The latest analysis by finance experts, RIFT Tax Refunds, has revealed that despite HMRC seeing a -6.7% annual reduction, the gap between tax owed and tax paid still currently sits at £32.1bn and this gap is expected to widen as the nation struggles to combat the cost of living crisis.
The latest figures show that in a single financial year, HMRC sees a shortfall of £32.1bn in the sum of the tax they receive versus what they expect to be paid.
The biggest contributing factor? Taxpayers who simply fail to take reasonable care when recording their transactions or preparing their tax returns, with the tax gap sitting at a huge £6.1bn as a result of their negligence.
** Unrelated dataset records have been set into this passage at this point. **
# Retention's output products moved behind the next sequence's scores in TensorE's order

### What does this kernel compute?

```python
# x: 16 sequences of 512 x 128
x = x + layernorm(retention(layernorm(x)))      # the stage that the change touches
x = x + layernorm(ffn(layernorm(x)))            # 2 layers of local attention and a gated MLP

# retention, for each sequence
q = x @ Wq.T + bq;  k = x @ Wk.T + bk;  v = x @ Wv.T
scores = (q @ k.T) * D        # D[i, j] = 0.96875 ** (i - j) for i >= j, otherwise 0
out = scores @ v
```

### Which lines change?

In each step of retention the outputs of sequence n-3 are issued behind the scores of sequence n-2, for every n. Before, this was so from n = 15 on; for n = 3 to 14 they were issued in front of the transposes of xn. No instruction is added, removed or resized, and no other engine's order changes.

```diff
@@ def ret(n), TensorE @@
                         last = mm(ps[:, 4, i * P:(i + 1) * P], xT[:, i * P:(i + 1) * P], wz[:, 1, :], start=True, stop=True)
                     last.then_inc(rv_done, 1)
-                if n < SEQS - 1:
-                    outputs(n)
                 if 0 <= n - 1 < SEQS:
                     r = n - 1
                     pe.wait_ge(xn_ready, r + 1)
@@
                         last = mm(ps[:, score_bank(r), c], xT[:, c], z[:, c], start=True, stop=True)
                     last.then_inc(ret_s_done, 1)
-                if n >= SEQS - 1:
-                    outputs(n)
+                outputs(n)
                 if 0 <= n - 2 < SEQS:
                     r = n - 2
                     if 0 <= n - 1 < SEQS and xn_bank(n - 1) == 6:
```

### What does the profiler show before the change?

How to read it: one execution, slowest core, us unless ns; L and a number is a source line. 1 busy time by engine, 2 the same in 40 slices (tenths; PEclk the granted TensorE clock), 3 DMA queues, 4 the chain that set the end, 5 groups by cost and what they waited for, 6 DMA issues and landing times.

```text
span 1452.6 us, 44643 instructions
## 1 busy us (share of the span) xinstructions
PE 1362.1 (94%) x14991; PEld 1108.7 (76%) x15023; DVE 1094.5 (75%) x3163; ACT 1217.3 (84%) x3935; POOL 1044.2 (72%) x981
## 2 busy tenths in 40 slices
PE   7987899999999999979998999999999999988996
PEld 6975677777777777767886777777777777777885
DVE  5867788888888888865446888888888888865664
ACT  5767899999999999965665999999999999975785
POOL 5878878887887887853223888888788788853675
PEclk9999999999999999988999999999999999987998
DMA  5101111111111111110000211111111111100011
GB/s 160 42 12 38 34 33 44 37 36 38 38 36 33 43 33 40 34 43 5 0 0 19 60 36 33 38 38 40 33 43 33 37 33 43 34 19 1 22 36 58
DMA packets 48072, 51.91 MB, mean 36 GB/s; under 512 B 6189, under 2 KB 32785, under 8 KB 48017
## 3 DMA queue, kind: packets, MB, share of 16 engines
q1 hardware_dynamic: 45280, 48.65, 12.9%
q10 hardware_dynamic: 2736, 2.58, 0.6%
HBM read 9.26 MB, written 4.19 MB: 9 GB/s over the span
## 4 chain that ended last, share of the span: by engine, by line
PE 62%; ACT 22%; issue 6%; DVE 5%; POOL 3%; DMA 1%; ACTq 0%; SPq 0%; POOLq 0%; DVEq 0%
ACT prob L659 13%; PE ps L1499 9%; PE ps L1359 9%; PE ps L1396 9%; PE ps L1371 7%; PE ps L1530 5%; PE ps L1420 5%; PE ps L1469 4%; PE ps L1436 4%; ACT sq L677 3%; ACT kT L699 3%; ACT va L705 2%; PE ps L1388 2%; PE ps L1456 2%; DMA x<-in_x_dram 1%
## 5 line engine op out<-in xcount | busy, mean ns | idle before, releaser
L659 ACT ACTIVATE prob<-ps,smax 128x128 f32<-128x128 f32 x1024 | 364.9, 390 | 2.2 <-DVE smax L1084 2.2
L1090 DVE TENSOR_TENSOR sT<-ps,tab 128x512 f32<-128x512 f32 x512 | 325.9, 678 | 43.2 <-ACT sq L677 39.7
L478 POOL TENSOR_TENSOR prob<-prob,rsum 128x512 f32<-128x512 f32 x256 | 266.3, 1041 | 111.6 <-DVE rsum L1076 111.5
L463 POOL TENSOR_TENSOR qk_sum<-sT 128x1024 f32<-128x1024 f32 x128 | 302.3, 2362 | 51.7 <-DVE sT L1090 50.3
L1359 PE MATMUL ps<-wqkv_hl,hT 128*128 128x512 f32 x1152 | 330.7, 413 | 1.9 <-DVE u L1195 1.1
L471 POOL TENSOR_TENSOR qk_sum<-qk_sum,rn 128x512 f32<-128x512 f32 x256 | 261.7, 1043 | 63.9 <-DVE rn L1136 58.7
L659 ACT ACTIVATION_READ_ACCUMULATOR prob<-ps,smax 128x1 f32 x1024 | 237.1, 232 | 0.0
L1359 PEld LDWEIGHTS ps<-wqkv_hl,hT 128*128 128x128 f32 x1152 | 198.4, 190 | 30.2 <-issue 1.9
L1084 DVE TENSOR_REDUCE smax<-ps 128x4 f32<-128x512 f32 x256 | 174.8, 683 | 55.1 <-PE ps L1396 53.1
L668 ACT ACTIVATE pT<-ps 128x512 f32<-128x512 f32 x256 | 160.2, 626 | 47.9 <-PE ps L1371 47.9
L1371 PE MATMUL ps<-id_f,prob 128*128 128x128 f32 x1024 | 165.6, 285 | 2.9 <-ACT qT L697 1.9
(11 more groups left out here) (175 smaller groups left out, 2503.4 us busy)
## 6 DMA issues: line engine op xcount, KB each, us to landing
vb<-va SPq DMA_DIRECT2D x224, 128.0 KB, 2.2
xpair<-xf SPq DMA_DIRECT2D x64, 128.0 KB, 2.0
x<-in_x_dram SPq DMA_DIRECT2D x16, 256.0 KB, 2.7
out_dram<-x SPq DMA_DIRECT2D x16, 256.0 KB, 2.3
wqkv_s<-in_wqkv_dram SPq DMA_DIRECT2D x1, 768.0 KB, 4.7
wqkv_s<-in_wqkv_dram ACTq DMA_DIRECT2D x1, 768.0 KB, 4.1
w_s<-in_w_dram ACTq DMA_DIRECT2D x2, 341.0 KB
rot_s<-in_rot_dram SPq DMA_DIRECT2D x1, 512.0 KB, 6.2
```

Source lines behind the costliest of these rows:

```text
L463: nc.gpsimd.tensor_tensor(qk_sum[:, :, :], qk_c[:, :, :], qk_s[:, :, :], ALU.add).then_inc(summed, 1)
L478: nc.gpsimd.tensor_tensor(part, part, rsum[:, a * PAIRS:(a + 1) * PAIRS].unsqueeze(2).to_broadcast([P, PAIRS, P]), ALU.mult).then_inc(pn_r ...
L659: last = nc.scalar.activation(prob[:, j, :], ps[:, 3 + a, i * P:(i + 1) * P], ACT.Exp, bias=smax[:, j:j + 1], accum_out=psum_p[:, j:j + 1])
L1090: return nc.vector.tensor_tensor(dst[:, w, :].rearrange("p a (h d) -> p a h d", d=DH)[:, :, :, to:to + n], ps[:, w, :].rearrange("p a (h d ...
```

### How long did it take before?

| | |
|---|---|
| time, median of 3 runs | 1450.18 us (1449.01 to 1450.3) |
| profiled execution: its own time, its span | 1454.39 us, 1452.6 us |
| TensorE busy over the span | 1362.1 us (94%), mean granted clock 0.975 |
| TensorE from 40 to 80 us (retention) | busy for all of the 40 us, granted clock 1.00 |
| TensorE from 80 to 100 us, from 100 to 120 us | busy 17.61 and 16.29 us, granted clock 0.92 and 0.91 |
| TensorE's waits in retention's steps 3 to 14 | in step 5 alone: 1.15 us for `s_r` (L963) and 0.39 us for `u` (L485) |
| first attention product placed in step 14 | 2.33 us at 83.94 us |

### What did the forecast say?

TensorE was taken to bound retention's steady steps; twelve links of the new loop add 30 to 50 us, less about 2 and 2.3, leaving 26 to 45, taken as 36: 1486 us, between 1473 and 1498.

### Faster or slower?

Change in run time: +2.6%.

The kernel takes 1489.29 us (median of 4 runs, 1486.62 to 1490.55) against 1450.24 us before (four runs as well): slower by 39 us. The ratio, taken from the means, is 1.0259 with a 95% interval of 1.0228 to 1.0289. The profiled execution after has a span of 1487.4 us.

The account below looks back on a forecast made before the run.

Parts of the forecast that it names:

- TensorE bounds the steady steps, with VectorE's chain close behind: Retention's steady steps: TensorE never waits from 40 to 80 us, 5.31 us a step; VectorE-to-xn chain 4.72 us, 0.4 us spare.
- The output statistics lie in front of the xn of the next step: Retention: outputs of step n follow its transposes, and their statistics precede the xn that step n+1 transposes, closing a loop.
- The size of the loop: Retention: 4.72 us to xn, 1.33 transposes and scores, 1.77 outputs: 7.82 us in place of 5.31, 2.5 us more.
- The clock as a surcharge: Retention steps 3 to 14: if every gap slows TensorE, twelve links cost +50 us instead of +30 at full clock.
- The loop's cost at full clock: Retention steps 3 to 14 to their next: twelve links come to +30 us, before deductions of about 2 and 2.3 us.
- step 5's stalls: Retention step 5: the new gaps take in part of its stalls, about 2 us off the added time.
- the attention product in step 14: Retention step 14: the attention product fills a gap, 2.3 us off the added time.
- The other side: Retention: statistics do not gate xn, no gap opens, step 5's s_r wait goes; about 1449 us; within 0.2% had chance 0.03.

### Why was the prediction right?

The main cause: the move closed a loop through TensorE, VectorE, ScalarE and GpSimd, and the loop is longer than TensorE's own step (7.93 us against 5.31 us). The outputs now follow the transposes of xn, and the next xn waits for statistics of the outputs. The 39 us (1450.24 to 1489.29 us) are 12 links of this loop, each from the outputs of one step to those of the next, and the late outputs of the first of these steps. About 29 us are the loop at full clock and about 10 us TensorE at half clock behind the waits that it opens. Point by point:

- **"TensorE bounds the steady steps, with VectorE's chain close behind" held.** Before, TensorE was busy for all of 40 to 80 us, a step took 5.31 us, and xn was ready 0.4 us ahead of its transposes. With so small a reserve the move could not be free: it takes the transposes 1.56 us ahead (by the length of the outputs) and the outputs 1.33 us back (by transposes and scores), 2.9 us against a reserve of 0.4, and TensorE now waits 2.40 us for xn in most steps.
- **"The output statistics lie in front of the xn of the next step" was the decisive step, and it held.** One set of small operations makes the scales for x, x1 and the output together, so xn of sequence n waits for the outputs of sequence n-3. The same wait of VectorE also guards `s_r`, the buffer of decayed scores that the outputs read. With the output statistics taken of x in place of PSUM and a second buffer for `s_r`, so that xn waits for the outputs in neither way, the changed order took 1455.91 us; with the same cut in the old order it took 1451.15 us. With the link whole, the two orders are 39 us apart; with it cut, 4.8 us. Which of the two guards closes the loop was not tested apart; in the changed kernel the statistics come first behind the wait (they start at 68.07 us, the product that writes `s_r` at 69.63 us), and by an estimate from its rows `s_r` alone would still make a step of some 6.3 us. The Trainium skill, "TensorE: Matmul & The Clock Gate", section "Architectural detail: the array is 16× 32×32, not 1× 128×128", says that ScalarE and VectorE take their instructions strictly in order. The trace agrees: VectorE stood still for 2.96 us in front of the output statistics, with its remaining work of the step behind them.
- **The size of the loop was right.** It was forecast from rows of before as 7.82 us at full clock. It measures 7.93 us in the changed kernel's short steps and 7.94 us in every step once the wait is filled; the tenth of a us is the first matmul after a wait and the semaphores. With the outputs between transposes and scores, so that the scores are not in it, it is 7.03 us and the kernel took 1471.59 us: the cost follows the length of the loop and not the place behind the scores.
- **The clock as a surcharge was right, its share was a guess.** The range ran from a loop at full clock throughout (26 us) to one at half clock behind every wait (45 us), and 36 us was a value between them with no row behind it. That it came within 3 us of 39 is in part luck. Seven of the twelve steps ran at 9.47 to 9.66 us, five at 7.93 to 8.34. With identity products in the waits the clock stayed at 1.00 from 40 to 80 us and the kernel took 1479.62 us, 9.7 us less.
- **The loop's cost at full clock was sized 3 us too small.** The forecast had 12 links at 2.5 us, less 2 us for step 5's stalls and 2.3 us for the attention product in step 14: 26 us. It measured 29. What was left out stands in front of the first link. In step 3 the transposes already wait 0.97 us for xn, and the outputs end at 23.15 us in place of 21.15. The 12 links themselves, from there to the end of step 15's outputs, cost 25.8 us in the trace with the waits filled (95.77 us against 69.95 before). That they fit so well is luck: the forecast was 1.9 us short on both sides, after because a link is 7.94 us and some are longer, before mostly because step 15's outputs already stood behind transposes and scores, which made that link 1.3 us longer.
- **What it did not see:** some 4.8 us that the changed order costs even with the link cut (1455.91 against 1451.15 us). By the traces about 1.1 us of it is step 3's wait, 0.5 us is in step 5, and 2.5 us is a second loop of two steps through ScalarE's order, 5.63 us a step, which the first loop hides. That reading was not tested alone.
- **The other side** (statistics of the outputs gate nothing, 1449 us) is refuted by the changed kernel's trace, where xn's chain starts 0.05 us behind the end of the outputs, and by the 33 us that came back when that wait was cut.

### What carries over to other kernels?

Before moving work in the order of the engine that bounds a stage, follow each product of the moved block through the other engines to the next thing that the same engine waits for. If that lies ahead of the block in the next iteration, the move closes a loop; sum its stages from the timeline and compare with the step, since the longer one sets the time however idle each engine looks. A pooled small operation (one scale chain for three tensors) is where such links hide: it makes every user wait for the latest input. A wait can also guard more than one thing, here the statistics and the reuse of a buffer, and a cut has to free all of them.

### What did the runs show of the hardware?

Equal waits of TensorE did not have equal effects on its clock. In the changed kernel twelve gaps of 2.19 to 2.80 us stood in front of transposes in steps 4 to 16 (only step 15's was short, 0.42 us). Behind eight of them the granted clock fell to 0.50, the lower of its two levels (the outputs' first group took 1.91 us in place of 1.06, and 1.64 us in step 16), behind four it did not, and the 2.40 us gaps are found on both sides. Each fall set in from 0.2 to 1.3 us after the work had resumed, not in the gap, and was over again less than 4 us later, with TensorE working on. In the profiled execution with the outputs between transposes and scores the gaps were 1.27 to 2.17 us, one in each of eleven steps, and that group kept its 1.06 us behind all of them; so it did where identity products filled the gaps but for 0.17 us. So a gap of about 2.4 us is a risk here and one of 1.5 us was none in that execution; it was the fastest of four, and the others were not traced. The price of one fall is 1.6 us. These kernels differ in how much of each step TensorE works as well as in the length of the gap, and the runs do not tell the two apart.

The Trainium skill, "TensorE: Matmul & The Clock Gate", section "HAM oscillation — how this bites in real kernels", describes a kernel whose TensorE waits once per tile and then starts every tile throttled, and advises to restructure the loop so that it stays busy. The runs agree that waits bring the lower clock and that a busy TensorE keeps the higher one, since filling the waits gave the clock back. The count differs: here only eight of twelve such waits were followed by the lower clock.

Criminal attacks on the tax system, such as smuggling or VAT fraud, accounts for the second largest tax gap at £5.2bn. Non-payment, driven largely by business insolvency, ranks as the third largest tax gap at £4.9bn.
The silver lining for HMRC is that the tax gap has reduced on an annual basis, down -6.7%, with just criminal attacks and non-payments the only two tax gap categories to see an increase at 6.1% and 6.5% respectively.
Both tax errors and avoidance also ranked as the smallest tax gaps at £3bn and £1.2bn, while the gap caused by legal misinterpretations has seen the largest annual decline at -33.9%.
CEO of RIFT Tax Refunds, Bradley Post said, “Despite a problematic period defined by the pandemic, the total tax gap during the 2020/21 financial year has actually declined on an annual basis.
This is certainly a positive given the financial hardship many faced as a result of Covid restrictions, although it’s clear that the pandemic did leave its mark in this respect. Non-payments, which are largely driven by business insolvencies, was one of just two areas to see an increase, whilst it also accounted for the third largest gap.
As is often the case in times of uncertainty, criminal activity accounted for the second largest proportion of the nation’s tax gap and was the only other area to see an increase.
While the tax gap has reduced, it’s likely that this reduction will be short lived. The expectation is that it could widen quite considerably once the dust settles on the 2021/22 financial year, as many households and businesses have been stretched to breaking point as a result of the cost of living crisis.”